Typically, most of the items or services provided in the rented space
are for patients, referred or sent, either directly or indirectly, to
the supplier by the physician-landlord. In particular, we are aware of
rental arrangements between physician-landlords and:
Comprehensive outpatient rehabilitation facilities (CORFs)
that provide physical and occupational therapy and speech-language
pathology services in physicians' and other practitioners' offices;
Mobile diagnostic equipment suppliers that perform
diagnostic related tests in physicians' offices; and
Suppliers of durable medical equipment, prosthetics,
orthotics and supplies (DMEPOS) that set up ``consignment closets'' for
their supplies in physicians' offices.
The OIG is concerned that in such arrangements, the rental payments
may be disguised kickbacks to the physician-landlords to induce
referrals.

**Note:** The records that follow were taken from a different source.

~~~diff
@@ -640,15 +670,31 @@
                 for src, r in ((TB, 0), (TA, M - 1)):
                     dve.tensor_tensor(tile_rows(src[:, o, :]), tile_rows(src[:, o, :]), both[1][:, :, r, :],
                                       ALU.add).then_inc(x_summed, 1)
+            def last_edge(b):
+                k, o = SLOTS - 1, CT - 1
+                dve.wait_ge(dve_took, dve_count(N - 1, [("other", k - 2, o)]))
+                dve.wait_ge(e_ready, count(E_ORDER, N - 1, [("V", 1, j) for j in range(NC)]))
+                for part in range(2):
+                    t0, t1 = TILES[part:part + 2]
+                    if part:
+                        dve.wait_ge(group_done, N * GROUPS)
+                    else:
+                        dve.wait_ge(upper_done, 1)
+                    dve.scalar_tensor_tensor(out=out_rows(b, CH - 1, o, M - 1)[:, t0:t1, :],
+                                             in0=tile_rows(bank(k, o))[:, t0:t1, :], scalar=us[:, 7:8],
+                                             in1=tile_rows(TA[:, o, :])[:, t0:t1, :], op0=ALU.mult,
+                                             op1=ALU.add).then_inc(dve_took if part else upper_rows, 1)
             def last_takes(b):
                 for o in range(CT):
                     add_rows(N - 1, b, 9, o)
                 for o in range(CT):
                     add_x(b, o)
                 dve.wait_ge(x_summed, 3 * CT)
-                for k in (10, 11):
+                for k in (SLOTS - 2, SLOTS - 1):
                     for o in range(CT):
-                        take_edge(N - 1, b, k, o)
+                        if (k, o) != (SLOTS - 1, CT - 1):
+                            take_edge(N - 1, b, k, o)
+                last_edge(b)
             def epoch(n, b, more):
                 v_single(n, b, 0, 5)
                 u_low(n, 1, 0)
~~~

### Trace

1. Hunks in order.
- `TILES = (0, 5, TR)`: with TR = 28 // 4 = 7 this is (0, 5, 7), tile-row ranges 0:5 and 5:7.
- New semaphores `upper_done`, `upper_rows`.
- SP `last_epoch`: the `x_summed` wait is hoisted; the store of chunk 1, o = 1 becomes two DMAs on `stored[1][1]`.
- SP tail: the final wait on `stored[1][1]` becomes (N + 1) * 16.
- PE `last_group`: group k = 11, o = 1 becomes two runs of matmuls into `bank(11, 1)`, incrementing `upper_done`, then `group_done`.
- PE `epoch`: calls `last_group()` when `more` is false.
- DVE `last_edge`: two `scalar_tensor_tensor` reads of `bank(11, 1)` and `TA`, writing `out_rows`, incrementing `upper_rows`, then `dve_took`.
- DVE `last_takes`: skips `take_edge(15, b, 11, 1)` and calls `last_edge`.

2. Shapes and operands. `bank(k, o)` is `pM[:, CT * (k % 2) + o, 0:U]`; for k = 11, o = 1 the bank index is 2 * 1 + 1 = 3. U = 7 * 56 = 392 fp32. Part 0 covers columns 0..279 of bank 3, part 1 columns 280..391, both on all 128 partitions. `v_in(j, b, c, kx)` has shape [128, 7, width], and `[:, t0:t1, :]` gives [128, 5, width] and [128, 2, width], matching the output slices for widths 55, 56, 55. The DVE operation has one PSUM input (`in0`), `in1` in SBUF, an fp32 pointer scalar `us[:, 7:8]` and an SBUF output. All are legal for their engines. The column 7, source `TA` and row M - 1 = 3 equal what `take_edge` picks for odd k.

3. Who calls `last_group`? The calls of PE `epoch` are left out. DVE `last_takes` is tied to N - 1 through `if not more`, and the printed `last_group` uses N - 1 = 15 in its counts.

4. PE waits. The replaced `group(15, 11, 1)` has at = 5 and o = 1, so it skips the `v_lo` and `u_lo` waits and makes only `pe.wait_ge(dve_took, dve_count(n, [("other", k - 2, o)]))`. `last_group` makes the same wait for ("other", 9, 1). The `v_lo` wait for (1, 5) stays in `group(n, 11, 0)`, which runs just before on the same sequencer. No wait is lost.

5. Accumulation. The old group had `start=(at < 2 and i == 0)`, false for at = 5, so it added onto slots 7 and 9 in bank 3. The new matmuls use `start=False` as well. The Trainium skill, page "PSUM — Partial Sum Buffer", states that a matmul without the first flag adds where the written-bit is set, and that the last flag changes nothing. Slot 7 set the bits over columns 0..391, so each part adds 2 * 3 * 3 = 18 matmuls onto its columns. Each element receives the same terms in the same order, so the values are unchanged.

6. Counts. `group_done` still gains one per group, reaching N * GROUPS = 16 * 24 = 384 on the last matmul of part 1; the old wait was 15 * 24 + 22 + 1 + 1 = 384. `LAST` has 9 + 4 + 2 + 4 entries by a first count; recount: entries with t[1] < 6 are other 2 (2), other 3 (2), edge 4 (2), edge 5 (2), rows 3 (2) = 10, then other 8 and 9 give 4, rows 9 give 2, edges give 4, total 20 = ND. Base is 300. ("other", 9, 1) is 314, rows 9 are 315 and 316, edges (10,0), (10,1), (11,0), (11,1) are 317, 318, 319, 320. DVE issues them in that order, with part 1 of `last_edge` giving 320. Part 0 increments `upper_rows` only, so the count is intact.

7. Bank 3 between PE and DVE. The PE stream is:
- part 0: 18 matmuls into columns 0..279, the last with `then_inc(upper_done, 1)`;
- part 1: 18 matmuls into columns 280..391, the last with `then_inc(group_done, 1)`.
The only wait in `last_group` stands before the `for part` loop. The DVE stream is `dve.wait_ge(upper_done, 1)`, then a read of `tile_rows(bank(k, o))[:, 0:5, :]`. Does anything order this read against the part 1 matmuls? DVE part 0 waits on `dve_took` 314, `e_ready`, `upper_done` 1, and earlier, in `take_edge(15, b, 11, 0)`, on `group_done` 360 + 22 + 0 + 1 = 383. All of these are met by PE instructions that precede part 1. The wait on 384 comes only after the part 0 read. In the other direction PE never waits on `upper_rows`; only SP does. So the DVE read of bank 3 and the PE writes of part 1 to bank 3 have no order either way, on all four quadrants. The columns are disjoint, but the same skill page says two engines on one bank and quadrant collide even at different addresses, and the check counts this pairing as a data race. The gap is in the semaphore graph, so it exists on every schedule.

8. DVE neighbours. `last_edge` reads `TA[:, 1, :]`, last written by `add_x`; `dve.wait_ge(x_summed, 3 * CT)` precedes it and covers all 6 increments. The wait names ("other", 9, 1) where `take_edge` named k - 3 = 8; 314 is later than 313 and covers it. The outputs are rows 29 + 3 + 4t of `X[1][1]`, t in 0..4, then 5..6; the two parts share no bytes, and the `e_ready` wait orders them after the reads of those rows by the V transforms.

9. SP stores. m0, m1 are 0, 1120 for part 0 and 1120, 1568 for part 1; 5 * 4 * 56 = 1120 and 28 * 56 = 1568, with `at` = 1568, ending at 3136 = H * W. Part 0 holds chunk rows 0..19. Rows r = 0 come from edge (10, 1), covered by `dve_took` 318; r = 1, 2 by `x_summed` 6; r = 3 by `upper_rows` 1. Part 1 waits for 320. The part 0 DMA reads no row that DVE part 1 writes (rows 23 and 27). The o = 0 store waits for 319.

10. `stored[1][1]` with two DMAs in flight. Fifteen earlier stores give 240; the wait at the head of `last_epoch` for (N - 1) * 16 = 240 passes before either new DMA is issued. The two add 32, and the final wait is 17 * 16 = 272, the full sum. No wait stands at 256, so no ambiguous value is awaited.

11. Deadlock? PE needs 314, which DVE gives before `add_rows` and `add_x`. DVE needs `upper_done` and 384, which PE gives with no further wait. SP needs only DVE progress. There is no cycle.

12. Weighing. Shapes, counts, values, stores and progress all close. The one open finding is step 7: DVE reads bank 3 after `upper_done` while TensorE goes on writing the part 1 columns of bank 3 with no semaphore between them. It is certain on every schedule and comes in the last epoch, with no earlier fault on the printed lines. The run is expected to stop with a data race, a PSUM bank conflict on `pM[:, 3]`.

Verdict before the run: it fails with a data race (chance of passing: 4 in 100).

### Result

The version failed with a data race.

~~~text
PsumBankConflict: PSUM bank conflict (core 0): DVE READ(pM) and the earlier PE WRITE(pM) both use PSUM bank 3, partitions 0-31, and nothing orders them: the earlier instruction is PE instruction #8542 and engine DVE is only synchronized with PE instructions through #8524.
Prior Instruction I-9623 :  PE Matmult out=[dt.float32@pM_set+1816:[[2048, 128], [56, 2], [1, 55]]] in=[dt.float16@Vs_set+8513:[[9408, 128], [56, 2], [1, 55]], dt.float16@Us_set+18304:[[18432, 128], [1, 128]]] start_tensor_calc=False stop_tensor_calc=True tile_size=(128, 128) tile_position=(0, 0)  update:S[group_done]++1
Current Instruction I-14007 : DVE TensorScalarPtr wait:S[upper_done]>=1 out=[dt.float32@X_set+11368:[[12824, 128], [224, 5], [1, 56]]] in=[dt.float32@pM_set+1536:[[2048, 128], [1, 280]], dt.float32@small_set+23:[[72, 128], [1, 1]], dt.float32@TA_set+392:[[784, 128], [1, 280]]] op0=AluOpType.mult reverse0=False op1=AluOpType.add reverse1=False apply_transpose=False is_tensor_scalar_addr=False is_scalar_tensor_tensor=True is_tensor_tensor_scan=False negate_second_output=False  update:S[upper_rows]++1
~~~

We have received numerous credible reports that in many
cases, suppliers, whose businesses depend on physicians' referrals,
offer and pay ``rents''--either voluntarily or in response to
physicians'' requests--that are either unnecessary or in excess of the
fair market value for the space to access the physicians' potential
referrals.
The Anti-Kickback Law Prohibits Any Payments To Induce Referrals
Kickbacks can distort medical decision-making, cause
overutilization, increase costs and result in unfair competition by
freezing out competitors who are unwilling to pay kickbacks. Kickbacks
can also adversely affect the quality of patient care by encouraging
physicians to order services or recommend supplies based on profit
rather than the patients' best medical interests.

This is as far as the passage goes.